Robin Emmott /Reuters & AntiWar.com – 2019-01-18 23:04:54
Russia, US Fail to Save Missile Treaty,
Washington to Pull Out
Robin Emmott /Reuters
BRUSSELS (January 16, 2019) — The United States on Wednesday rejected a Russian offer to save a landmark treaty that keeps nuclear missiles out of Europe because it could not be properly verified, setting the stage for Washington to withdraw from the pact next month.
After a meeting in Geneva between Russian and US officials, US Under Secretary for Arms Control and International Security Andrea Thompson said Moscow was refusing to allow proper inspection of a new Russian missile system that Washington says breaks the 1987 Intermediate-range Nuclear Forces Treaty (INF).
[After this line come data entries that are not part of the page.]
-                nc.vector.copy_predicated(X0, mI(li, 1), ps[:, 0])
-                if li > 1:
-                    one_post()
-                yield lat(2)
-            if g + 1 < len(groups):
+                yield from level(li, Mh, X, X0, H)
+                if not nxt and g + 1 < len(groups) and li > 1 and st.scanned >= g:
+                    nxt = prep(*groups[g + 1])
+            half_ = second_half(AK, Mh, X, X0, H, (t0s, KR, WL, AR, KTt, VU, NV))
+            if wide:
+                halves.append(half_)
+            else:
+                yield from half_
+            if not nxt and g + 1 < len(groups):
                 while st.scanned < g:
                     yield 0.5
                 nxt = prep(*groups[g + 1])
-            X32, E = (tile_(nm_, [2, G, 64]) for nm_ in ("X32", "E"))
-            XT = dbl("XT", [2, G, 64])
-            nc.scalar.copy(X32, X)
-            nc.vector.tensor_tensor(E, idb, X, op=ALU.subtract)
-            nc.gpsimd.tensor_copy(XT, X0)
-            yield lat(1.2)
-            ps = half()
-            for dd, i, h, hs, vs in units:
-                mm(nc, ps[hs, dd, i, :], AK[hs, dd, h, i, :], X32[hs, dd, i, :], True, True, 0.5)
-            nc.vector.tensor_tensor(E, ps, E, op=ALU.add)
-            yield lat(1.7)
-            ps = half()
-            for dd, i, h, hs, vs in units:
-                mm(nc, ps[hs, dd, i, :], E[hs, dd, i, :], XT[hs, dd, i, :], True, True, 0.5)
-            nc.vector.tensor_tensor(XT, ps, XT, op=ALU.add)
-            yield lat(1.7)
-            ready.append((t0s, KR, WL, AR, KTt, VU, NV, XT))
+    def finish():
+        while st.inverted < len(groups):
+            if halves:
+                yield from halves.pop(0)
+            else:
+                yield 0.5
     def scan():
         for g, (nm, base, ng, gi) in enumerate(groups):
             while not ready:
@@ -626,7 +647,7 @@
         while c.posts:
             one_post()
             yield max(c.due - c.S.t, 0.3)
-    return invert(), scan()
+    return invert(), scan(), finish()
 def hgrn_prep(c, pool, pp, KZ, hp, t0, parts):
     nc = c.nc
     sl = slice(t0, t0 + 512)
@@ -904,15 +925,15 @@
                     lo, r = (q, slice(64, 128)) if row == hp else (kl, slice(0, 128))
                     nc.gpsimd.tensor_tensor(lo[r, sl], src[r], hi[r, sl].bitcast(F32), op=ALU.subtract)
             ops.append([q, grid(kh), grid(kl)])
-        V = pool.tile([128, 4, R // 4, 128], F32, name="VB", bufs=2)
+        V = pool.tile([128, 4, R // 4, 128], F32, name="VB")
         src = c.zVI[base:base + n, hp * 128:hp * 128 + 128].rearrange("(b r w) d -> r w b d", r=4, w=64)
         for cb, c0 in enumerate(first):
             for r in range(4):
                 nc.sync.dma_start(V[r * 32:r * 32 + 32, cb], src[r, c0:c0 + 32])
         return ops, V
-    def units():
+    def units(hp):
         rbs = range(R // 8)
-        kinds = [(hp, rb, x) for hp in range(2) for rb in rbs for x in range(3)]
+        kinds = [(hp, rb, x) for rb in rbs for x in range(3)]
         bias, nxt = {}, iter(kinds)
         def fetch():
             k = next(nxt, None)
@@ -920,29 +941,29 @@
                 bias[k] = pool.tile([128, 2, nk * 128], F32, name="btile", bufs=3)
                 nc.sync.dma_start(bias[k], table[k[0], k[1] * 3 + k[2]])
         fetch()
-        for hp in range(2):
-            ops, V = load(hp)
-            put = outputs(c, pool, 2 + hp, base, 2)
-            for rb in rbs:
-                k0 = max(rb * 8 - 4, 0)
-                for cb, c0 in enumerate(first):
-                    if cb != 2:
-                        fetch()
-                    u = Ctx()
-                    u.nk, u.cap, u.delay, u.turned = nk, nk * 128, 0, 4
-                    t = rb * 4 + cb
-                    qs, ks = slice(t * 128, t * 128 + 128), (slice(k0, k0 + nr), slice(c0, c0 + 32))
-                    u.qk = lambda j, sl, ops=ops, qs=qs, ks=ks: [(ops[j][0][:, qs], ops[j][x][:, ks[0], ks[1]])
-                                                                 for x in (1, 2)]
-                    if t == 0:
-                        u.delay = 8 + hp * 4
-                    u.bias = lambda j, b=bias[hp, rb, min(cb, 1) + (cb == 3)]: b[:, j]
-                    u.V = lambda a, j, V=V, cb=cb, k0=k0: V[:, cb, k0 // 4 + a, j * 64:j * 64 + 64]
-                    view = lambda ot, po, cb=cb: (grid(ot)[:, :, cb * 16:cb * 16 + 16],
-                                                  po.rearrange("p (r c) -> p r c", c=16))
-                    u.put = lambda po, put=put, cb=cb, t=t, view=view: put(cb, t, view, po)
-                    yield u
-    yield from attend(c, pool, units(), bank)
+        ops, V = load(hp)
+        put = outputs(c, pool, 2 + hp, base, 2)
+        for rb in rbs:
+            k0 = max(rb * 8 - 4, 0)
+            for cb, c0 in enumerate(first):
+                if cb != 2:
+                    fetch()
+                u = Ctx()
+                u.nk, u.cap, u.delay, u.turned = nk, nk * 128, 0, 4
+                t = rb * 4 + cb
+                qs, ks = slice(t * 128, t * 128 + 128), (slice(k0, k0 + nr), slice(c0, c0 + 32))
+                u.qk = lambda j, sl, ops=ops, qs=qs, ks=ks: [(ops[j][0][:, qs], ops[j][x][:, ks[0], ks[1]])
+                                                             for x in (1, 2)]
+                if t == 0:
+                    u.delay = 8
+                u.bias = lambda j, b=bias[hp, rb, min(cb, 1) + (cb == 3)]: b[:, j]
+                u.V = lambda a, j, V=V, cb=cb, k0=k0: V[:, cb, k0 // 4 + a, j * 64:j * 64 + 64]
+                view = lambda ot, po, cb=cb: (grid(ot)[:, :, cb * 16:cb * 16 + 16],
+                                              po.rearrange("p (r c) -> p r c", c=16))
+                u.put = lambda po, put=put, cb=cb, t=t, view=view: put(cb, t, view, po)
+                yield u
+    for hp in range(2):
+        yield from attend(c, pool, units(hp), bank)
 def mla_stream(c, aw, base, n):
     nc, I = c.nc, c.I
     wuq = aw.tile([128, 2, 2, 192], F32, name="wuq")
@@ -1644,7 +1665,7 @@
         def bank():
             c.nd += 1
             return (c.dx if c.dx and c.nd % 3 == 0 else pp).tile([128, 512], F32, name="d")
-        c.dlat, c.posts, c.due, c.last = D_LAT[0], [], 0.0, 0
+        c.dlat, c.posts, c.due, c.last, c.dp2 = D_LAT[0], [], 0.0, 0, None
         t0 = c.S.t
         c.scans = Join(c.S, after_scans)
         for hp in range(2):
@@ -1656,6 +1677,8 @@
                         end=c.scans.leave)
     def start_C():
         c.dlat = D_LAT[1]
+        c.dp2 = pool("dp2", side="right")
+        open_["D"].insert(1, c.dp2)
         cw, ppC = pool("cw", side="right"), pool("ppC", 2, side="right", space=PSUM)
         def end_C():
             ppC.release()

The INF treaty, negotiated by then-President Ronald Reagan and Soviet leader Mikhail Gorbachev and ratified by the US Senate, eliminated the medium-range missile arsenals of the world’s two biggest nuclear powers and reduced their ability to launch a nuclear strike at short notice.
The treaty bans land-based missiles with a range between 500 kilometers and 5,500 kms (300-3400 miles).
“We weren’t able to break any new ground yesterday with Russia,” Thompson said of the Jan. 15 meeting with Russian Foreign Ministry officials.
“Based on yesterday’s discussions and corresponding rhetoric today, we see no indication that Russia would choose compliance,” Thompson told reporters.
The United States and its NATO allies want Russia to destroy its 9M729 nuclear-capable cruise missile system, which Washington says could allow Russia to strike Europe at short notice, and comply with the INF.
Without a deal, a US withdrawal over six months will start from February 2.
“Russia must come back into compliance,” NATO Secretary General Jens Stoltenberg told Reuters after a meeting at NATO in which Thompson briefed allies.
But he said the alliance now needed to be prepared for the collapse of the INF treaty and that he had asked military authorities to look into the consequences, although he declined to go into details.
European allies are worried about the deployment of US missiles in Europe, as happened in the 1980s, while being caught up in nuclear competition between Moscow and Washington.
“This is part of a pattern where Russia is investing in, modernizing, exercising and testing nuclear weapons,” Stoltenberg told Reuters. “I think the whole idea is for Russia to try to be able to reestablish a sphere of influence where they can try to intimidate and control some of their neighbors.”
Russia denies any such strategy and accuses US President Donald Trump of using Moscow as a pretext to quit the INF.
Earlier on Wednesday, Russian Foreign Minister Sergei Lavrov said Moscow was ready to save the pact and the United States had not properly considered Moscow’s proposals and prevent a new arms race in Europe.
But Thompson said the Russian side only offered a look at the cruise missile system, a so-called static display, which she said would not verify the true range of its warheads.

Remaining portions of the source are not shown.